I have yet to the play the game so I haven’t much to ask about it, but I mostly have one question about tech and your organization. You have a team of a certain size for an indie game : how was it to use Godot 4 as a team, in terms of collaboration ? Have you met particular strengths (available features, iteration speed, easy tooling…) or pain points (stability, missing features, split the work together…) with the engine ?

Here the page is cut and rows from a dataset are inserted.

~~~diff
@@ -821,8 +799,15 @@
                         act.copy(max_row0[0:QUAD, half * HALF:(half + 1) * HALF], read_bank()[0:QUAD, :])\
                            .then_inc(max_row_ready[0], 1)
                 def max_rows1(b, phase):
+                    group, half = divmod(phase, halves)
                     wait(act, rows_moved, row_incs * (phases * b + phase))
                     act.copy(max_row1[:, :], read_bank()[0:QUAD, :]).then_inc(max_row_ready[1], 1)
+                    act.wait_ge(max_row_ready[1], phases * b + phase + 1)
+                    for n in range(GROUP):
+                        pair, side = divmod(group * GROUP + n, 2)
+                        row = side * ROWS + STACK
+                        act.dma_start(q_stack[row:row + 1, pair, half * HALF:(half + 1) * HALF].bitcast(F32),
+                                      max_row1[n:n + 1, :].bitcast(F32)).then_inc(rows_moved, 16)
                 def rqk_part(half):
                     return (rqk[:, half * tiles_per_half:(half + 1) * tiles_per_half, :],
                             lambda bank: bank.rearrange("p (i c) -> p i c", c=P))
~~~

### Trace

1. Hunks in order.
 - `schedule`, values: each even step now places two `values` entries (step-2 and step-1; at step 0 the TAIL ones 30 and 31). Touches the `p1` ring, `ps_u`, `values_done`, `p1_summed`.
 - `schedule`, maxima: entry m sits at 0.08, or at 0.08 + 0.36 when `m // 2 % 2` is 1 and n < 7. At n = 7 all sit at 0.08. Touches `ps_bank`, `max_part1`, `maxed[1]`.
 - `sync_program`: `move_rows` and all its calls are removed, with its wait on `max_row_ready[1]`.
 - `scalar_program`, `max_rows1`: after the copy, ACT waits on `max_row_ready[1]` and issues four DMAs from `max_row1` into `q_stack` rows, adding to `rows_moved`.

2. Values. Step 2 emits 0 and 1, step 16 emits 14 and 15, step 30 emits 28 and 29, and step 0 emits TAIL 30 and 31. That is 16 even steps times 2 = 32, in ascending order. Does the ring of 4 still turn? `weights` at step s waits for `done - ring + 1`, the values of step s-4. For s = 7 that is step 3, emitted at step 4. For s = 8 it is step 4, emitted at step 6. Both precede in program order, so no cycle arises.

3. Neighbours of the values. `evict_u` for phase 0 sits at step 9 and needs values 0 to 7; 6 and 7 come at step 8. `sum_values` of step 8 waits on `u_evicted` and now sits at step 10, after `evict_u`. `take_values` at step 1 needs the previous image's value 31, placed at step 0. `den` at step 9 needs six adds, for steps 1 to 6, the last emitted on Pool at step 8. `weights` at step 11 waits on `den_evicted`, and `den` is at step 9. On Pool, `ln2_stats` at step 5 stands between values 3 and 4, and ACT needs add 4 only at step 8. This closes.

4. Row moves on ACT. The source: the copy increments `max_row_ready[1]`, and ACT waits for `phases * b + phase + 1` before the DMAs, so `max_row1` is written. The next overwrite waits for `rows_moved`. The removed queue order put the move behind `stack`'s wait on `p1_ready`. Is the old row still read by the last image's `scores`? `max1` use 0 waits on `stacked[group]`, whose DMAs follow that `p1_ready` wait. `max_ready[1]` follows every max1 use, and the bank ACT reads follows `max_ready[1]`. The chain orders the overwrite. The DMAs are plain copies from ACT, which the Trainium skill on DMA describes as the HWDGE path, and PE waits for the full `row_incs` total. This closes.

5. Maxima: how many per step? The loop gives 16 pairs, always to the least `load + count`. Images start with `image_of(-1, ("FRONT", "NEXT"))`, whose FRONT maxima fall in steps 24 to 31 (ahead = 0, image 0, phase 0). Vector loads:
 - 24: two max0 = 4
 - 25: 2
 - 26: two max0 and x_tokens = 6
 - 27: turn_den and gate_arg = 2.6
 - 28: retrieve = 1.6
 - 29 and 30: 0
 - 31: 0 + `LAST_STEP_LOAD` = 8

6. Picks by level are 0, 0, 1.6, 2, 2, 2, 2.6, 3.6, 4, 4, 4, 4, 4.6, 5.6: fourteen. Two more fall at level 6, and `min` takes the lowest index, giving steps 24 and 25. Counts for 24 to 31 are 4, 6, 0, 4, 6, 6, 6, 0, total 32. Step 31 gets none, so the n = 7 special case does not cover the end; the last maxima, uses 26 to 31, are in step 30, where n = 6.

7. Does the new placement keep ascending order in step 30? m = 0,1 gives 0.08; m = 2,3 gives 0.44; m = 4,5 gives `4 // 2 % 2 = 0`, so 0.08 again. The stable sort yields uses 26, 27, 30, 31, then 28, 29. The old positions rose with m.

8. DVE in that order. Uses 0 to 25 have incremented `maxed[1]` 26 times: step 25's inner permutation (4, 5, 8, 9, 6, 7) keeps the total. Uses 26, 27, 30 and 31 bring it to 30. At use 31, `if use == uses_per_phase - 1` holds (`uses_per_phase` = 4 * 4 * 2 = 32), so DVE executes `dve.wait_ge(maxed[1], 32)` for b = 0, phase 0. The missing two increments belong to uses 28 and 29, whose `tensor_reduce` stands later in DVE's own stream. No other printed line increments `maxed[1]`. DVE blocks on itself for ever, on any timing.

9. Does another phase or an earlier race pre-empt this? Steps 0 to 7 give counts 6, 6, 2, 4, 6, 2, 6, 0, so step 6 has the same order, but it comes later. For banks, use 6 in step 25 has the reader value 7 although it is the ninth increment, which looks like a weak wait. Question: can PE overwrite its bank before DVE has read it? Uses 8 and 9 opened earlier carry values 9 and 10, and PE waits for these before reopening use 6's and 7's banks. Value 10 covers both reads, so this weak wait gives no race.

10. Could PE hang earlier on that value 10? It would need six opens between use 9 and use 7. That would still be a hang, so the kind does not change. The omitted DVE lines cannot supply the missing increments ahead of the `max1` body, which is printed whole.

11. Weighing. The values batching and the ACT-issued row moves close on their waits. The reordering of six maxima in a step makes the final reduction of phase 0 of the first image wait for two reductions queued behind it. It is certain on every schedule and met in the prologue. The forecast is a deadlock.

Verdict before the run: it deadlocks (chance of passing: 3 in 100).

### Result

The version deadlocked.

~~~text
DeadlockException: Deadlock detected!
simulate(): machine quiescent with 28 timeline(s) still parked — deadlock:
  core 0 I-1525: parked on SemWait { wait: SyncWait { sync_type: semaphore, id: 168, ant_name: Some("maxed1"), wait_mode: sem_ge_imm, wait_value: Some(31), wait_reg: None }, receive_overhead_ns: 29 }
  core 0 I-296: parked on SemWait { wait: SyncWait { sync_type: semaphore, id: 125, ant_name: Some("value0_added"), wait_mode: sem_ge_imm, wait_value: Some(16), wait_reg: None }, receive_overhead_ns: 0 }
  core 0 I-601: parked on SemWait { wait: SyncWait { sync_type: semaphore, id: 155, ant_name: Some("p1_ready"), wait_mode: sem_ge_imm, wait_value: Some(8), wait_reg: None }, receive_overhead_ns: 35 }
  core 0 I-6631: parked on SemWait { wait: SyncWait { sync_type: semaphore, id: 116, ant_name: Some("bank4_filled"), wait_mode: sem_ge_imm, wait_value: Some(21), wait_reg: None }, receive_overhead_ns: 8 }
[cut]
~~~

And no problem if you prefer talking about the game itself :slightly_smiling_face:

Hi !
I’m VERY happy to talk about Godot :sweat_smile:
Regarding collaboration, honestly I mostly have good things to say about Godot 4 :

  • the files generated by Godot are very git-friendly when using their text format (tscn, tres, etc.). Especially since they added random IDs to the ressources since Godot 3, which has dramatically reduced the pain during merge conflicts .
  • the team likes to use it, even the less tech-savvy. the learning curve is great. people are coming to me spontaneously asking “I want to do this, can you please teach me ?” and that is the most important thing I believe in a studio.
  • tooling is very accessible, and yet very powerful (it is possible to write editor tools without any C++ or recompilation involved)
  • it’s lightweight
  • I don’t need to think about licenses, subscriptions, seats and all that nonsense

On the pain points we’ve noticed that :

  • opening large projects with a lot of textures (4000+ in Crown Gambit!!) is sluggish sometimes. and we’ve had issues with atlases blocking project import on fresh installs.
  • the UID system can sometimes be a bit finicky, and requires processes and explanations for the team.
  • filename case-sensitivity, coupled to Git, has created some friction from less tech-savvy people regarding this topic, leading to ever-coming-back diffs and other digital specks

Did you have any particular context in mind when you asked about collaboration features?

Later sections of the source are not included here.